A dope A1 was prepared in the dope production line 60 in FIG. 5. In order to prepare for the dope A1, the mixture solvent composed of dichloromethane (85 wt. %), methanol (12 wt. %), and 1-butanol (3 wt. %) was contained in the solvent tank 61, and fed to the dissolution tank 62. Thereafter, in the dissolution tank 62, cellulose acetate (degree of substitution 2.84) was fed as the polymer from the hopper 64 while the content of cellulose acetate was 23 kg in the ratio to 100 L of the mixture solvent. Further, the plasticizer solution was prepared so as to contain as the plasticizer TPP and BDP (TPP:BDP=2:1 in weight ratio) whose total weight was 1.2 kg, and fed from the plasticizer tank 65 to the dissolution tank 62. In the dissolution tank 62, the crude solution 69 of the mixture solvent, the polymer and the plasticizer solution was obtained by stirring at 80 rpm for 30 minutes by the stirrer 68 driven by a motor 67 whose power was 45 kW. Thereafter, the crude solution 69 was stored in the storage tank 70 and fed to the heating device 75. The heating device 75 heated the crude solution 69 to 85° C. inline, and kept this temperature for 10 minutes to obtain the dope A1 (“A1” is the sign used in Table 1). The concentration of cellulose acetate in the dope A1 was 19 wt. %. Then the dope A1 was filtrated with the filtrating device 80. A raw material of a filter medium B1 used in the filtrating device 80 was cellulose fiber made from pulp and linter (“B1” is the sign used in Table 2), and the filter medium B1 has thickness of 1.2 mm and pore whose diameter was 50 μm in average. The dope A1 was continuously produced. After 45 hours, the feed pressure of the pump 77 became above the predetermined value. Accordingly, the life of the filter medium B1 was determined as 45 hours.
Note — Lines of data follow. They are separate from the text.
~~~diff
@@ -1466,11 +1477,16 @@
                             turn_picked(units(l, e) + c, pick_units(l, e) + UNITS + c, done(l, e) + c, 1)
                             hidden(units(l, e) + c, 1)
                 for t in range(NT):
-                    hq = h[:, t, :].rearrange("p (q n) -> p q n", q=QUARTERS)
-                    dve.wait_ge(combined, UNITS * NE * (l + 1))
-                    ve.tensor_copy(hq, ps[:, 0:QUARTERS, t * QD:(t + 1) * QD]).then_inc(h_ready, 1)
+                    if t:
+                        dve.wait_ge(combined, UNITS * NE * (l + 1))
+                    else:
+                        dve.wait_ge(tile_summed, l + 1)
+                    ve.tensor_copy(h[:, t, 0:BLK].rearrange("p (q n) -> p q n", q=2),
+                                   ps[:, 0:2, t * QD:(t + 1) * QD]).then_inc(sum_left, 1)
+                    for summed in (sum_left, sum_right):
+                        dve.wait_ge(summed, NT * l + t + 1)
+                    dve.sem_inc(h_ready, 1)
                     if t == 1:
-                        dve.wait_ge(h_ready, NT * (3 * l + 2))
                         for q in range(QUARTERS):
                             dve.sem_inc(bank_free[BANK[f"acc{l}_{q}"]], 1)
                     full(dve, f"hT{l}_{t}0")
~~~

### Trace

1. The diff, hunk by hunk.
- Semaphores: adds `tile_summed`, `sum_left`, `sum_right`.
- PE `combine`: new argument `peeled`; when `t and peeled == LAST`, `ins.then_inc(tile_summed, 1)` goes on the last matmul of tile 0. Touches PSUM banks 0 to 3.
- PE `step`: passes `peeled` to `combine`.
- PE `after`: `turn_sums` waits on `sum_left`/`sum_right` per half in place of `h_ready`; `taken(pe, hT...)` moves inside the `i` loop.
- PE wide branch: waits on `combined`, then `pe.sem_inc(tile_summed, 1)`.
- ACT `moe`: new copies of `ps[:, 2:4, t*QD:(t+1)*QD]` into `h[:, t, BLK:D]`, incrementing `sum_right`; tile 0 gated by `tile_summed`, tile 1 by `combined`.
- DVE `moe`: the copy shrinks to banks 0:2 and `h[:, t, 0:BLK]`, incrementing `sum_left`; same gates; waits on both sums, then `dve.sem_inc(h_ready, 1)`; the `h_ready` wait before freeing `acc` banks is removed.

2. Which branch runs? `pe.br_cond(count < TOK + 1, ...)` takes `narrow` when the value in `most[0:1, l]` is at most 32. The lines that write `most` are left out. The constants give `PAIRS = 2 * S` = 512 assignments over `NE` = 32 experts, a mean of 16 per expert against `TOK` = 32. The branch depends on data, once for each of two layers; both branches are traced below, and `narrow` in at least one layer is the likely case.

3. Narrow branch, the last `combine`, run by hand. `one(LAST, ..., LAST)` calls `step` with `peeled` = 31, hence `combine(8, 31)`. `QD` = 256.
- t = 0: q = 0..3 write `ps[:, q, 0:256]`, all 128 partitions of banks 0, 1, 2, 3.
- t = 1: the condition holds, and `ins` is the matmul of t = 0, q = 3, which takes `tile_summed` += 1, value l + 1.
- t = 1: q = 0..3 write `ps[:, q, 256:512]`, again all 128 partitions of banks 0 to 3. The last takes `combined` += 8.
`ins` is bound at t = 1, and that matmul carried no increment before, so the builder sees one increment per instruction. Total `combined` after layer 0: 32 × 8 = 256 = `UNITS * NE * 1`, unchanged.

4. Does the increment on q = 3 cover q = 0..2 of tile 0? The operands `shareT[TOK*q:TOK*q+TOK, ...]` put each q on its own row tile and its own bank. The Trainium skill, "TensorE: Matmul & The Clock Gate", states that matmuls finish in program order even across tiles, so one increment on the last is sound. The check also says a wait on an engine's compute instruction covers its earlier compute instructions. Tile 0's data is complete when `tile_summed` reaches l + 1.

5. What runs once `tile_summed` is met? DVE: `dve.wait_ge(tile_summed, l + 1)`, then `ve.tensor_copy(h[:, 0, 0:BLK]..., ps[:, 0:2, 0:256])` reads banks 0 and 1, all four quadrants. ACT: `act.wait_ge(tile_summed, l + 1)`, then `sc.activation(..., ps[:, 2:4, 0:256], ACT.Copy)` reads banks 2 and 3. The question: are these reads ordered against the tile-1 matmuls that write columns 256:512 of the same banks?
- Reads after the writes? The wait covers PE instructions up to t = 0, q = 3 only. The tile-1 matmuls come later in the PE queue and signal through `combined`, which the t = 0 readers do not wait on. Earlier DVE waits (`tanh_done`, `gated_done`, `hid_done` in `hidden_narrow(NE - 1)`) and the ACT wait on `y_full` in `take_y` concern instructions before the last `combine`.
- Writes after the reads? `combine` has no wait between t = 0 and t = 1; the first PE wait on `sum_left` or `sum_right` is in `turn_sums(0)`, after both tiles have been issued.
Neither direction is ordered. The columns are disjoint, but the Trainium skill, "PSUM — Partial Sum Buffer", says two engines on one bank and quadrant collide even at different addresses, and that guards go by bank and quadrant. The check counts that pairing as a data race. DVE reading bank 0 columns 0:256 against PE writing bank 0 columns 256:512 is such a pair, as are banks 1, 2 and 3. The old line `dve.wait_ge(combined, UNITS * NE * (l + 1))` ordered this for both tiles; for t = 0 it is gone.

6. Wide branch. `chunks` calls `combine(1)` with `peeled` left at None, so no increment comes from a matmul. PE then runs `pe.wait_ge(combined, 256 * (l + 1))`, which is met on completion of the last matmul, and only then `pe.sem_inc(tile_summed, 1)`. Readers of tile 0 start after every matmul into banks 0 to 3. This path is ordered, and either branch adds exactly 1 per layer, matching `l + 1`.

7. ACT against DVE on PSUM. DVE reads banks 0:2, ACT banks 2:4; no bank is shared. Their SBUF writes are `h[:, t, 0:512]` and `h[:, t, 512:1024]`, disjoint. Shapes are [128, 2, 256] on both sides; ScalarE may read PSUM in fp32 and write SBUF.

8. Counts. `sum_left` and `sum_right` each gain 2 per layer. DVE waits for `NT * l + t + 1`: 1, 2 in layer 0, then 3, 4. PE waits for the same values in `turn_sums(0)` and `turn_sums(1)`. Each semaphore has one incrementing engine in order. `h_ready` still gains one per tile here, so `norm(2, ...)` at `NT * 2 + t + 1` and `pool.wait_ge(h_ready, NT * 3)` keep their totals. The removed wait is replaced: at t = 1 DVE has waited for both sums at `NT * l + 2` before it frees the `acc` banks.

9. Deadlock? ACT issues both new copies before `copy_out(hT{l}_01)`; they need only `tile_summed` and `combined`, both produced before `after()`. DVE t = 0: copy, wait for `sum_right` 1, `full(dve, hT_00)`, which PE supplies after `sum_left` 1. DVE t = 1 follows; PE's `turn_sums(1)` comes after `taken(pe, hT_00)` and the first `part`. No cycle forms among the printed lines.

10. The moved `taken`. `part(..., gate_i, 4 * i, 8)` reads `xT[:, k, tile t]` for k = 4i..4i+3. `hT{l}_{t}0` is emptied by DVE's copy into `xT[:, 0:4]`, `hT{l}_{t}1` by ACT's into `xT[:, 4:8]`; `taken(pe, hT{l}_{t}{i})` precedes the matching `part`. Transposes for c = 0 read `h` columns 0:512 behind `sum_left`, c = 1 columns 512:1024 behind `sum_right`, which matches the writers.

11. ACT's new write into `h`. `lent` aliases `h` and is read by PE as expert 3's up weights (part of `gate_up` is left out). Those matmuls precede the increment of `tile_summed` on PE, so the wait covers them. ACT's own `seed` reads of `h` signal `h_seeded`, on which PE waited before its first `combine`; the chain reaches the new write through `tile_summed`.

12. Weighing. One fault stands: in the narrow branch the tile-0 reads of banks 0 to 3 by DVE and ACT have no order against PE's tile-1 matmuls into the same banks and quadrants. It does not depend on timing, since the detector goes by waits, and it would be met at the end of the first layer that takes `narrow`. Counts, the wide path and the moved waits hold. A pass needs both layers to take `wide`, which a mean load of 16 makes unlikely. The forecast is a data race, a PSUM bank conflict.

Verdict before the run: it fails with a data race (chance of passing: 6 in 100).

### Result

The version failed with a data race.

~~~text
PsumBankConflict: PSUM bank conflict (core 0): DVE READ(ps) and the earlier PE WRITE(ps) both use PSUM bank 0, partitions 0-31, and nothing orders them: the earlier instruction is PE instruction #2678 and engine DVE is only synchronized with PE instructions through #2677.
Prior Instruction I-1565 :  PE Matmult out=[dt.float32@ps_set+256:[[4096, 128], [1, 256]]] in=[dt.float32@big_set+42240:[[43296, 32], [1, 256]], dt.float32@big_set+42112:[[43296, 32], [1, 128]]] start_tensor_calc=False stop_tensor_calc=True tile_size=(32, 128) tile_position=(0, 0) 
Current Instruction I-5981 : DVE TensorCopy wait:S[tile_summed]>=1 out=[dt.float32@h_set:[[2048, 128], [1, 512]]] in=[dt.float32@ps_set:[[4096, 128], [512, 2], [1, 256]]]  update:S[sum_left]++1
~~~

Note that the life or the driving time of the filter mediums in Examples 2-7 will be represented in ratio to the life (45 hours) in Example 1.

EXAMPLE 2

A dope A1 was prepared in the dope production line 60 in FIG. 5. In order to prepare for the dope A1, the mixture solvent composed of dichloromethane (85 wt. %), methanol (12 wt. %), and 1-butanol (3 wt. %) was contained in the solvent tank 61. Thereafter, citric acid C1 was added as the acidic material to the mixture solvent while the content of citric acid was 300 ppm to the weight of cellulose acetate. Then, the mixture solvent is fed into the dissolution tank 62. In the dissolution tank 62, cellulose acetate (degree of substitution 2.84) was fed as the polymer from the hopper 64 while the content of cellulose acetate was 23 kg in the ratio to 100 L of the mixture solvent. Further, the plasticizer solution was prepared so as to contain as the plasticizer TPP and BDP (in ratio 2:1) whose total weight was 1.2 kg, and fed from the plasticizer tank 65 to the dissolution tank 62. Then the stirrer 68 was driven by a motor 67 having power of 45 kW, so as to stir the mixture of the mixture solvent, the polymer and the plasticizer solution at 80 rpm for 30 minutes. Thus the crude solution 69 was obtained. Thereafter, the crude solution 69 was stored in the storage tank 70 and fed to the heating device 75. The heating device 75 heated the crude solution 69 to 85° C. inline, and kept this temperature for 10 minutes to obtain the dope A1. The filtration of the dope A1 was performed with a filtrating device (see FIG. 2). A raw material of a filter medium B1 used in the filtrating device 80 was cellulose fiber made of pulp and linter, and the filter medium has thickness of 1.2 mm and pore whose diameter was 50 μm in average. Then the dope A1 was filtrated with the filtrating device. The dope A1 was continuously produced. After 54 hours, the feed pressure of the pump 77 became above the predetermined value. Accordingly, the life of the filter medium B1 became 1.2 times longer than in Example 1.

EXAMPLE 3

In Example 3, a first treatment of the pore wall of the filter medium B1 was made. In the first treatment, the filter medium B1 was formed of cellulose fiber whose raw materials were made of pulp and inter. The pore wall of the pore was processed (see FIG. 3) such that the hydrogen atom on the hydroxide group 17 of cellulose may be substituted to the valeryl group (—CO—(CH2)3—CH3) as the substutuent (—R′) in the functional group 32. The filter medium B1 having 50 μm of average diameter of pore and 1.2 mm of thickness was set in a reaction tank containing pyridine of 1000 wt. % in the ratio to the weight of the filter medium B1. Then C4H9—CO—Cl of 100 wt % in the ratio to the weight of the filter medium B1 was added as the acylation reagent in the reaction tank, and 4-dimethylaminopyridine (DMAP) of 1 wt. % in the ratio to the weight of the filter medium B1 was supplied as a catalyst in the reaction tank. Thus the substitution reaction was made for 24 hours. Thereafter, the filter medium was removed from the reaction tank and washed with a tetrahydrofuran (THF). The valeryl group (—CO—(CH2)3—CH3) were substituted for the 70% of hydrogen atoms on the hydroxyl groups (—OH) 33.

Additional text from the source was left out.